Docker has launched the latest version of its containerization platform, and with it, placed a heavy emphasis on security updates.  The latest release of Docker Engine has now reached version 1.10 (that's one incremental number above 1.09, so as not to be confused with a 1.1 release).

The new additions help answer one of the main objections raised by some of the early critics of the technology -- solving security challenges.

Up until this release, Docker containers have had to run as root under the Docker daemon, bringing with it a host of security concerns.  The security solution in Docker 1.10 is a new feature called "user namespaces," a concept that was originally introduced as an experimental feature in Docker version 1.9.  User namespaces expands on the idea of granular access policies by allowing multiple namespaces to reside on the same Docker host.

With user namespaces, privileges for the Docker daemon and container are handled separately, meaning each container can receive its own user-level privileges.  So while the Docker daemon would still require "root" privileges, a user can now be granted privileges at a lower level than root.  Root privileges give the user the same level of authority as a system administrator, which means it can open up and expose all the resources of the container host. 

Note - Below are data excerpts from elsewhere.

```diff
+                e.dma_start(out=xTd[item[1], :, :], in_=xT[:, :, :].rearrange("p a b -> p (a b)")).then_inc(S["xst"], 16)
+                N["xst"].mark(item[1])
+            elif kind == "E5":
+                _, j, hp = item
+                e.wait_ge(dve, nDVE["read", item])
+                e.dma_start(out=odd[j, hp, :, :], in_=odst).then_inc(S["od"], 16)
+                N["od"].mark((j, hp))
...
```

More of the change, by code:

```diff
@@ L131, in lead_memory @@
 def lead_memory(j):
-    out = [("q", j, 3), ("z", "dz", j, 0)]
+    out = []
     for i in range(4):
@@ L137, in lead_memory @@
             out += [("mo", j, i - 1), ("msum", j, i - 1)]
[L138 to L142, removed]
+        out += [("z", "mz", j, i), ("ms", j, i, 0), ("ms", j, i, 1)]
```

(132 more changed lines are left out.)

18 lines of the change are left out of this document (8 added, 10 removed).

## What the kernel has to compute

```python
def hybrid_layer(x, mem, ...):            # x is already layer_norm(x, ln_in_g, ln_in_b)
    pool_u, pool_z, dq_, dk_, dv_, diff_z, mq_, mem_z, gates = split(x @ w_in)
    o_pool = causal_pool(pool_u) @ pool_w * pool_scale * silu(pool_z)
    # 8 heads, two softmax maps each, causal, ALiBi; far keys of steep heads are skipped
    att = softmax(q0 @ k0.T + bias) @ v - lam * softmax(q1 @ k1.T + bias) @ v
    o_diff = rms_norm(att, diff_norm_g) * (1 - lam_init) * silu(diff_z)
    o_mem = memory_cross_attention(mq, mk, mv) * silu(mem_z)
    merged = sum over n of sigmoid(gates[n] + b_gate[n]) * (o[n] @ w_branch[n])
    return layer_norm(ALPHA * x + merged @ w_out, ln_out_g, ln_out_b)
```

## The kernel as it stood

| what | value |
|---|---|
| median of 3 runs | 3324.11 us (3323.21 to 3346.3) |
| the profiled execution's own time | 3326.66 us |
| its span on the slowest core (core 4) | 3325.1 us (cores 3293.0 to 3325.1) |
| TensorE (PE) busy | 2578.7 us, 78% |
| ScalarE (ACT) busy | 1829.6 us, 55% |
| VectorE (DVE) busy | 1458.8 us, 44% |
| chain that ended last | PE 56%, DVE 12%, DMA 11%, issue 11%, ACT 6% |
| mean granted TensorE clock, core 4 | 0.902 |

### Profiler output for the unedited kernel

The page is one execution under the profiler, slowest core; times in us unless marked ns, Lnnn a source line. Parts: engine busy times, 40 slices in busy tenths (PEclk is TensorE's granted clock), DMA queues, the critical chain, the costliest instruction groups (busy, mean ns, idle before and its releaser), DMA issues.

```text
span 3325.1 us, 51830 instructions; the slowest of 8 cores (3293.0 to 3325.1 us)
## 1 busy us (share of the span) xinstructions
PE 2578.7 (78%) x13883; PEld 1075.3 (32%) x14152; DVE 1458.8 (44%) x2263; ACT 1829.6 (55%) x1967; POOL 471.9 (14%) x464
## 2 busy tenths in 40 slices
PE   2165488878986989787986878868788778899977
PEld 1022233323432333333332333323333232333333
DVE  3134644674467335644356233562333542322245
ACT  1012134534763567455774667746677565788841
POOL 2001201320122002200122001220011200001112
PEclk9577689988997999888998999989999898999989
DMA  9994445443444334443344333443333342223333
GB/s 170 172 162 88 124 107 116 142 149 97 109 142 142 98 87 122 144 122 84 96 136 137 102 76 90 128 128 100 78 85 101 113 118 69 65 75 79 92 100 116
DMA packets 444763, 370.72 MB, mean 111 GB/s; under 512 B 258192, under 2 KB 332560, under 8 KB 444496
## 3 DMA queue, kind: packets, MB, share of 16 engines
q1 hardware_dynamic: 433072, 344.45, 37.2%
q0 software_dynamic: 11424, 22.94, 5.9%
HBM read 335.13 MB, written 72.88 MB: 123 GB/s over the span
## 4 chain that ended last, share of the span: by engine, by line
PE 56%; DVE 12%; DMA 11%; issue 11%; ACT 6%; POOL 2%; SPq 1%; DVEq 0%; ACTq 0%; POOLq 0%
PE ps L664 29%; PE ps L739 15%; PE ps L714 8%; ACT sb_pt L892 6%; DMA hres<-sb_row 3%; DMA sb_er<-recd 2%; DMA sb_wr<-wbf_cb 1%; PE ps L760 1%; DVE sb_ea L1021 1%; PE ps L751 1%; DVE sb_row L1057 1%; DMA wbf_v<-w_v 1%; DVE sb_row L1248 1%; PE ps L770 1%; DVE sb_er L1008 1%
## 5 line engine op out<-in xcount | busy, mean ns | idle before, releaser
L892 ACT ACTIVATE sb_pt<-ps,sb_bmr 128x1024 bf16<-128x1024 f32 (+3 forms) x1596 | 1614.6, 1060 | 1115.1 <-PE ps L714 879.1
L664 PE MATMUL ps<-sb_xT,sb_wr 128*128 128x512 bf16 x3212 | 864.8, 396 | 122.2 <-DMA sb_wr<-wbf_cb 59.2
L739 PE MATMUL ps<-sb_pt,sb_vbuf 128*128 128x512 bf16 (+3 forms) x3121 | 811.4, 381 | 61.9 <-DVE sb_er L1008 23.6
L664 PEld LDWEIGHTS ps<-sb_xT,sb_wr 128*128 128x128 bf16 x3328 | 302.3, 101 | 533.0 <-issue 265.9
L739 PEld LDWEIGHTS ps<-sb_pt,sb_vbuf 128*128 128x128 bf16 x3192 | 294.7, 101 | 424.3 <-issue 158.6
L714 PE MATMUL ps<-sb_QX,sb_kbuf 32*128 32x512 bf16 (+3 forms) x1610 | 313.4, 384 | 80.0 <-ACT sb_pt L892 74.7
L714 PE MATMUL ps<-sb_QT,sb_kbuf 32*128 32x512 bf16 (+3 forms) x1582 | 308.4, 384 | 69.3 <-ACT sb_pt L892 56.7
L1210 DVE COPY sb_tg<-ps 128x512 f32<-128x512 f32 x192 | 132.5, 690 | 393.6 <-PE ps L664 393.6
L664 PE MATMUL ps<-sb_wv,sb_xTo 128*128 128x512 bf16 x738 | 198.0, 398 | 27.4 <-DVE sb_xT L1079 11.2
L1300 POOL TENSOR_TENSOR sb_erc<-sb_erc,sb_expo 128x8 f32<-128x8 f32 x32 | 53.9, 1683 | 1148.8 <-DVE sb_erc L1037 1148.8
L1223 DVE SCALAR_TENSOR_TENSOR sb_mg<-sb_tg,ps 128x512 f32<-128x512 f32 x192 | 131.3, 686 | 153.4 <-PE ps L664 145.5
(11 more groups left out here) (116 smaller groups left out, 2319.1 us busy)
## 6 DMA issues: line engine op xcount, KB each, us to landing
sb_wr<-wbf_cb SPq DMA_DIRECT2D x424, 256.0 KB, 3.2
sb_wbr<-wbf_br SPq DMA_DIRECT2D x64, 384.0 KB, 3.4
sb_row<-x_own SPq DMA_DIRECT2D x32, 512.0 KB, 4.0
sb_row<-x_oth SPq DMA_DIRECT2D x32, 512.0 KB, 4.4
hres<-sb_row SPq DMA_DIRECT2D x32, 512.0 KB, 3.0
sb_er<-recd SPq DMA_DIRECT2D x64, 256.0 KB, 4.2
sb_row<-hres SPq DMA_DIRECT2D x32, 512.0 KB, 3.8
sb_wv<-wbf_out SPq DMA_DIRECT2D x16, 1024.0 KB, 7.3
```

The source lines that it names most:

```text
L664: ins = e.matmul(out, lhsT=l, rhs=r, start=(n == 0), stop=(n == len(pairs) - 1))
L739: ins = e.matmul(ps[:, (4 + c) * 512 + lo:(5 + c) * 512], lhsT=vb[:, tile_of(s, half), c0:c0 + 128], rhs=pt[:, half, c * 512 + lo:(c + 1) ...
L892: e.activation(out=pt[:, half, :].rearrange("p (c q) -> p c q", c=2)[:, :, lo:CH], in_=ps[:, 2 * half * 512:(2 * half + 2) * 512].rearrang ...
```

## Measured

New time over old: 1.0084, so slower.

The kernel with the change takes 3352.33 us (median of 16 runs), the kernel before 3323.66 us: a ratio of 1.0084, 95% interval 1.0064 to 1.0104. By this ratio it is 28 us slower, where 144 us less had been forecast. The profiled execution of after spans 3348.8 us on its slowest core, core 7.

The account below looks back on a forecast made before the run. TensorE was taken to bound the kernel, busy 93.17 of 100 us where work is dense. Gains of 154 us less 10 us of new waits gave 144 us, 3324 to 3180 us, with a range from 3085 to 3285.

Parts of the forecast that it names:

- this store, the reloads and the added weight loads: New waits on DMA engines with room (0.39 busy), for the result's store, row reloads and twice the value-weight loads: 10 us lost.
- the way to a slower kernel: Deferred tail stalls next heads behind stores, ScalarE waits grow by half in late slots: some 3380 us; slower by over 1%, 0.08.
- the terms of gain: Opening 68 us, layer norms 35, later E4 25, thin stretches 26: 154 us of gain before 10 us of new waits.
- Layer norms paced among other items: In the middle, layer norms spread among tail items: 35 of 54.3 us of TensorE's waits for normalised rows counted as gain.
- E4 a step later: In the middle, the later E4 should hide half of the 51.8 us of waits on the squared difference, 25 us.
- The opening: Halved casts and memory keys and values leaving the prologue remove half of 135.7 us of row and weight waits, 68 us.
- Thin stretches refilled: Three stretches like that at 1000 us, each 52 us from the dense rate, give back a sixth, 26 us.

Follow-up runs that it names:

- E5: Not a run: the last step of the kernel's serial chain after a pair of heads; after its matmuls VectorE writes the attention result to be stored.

According to Docker, user namespaces will provide a much lower level of privilege and force a user who breaks out from his assigned container to default to a zero write access and a minimal read access to the host server.  This update solves the container vulnerability long argued by critics.

In another Docker Engine 1.10 security update, Docker allows the operation of Seccomp or "secure computing mode" with a given container and the Linux kernel.  You can use it to restrict the actions available within the container.  You can also use this feature to restrict your application's access.

According to Docker, "Seccomp filtering allows a process to specify a berkeley packet filter to syscalls."  Seccomp helps make it easier to secure a Docker container or apply a default set of limits on all containers, then augment them only where needed.  

In other words, it allows a user to catch a syscall and "allow", "deny", "trap", "kill", or "trace" it via the syscall number and arguments passed.  By doing so, it provides an extra level of granularity in locking down the processes in the containers to only do what they need.

With the latest release, Docker has also introduced an authorization plugin system for access controls.

Using an authorization plugin, a Docker administrator can configure granular access policies for managing access to Docker daemon.  System administrators can use these plugins to configure user access policies for their infrastructure.  The way Docker describes it, the plugins act as interceptors that can allow or deny the docker API request based off the rules created.  These plugins that are installed and configured will work the same as the current plugins for volumes and networking via the Docker plugin API.

Another big security enhancement implemented with Docker 1.10 is content addressable image IDs.  Image IDs represent the content that is inside an image, in a similar way to how Git commits represent the content inside commits.  This means you can guarantee that the content you’re running is what you expect by just specifying that image’s ID. 

With it, code can only be added to a container once its content has been checked and verified via an identifier hash tag.  Any alteration with the image alters the tag, so the platform knows it is no longer dealing with verified code.

If security isn't your thing, don't worry -- there are a host of other features and capabilities added to Docker 1.10.  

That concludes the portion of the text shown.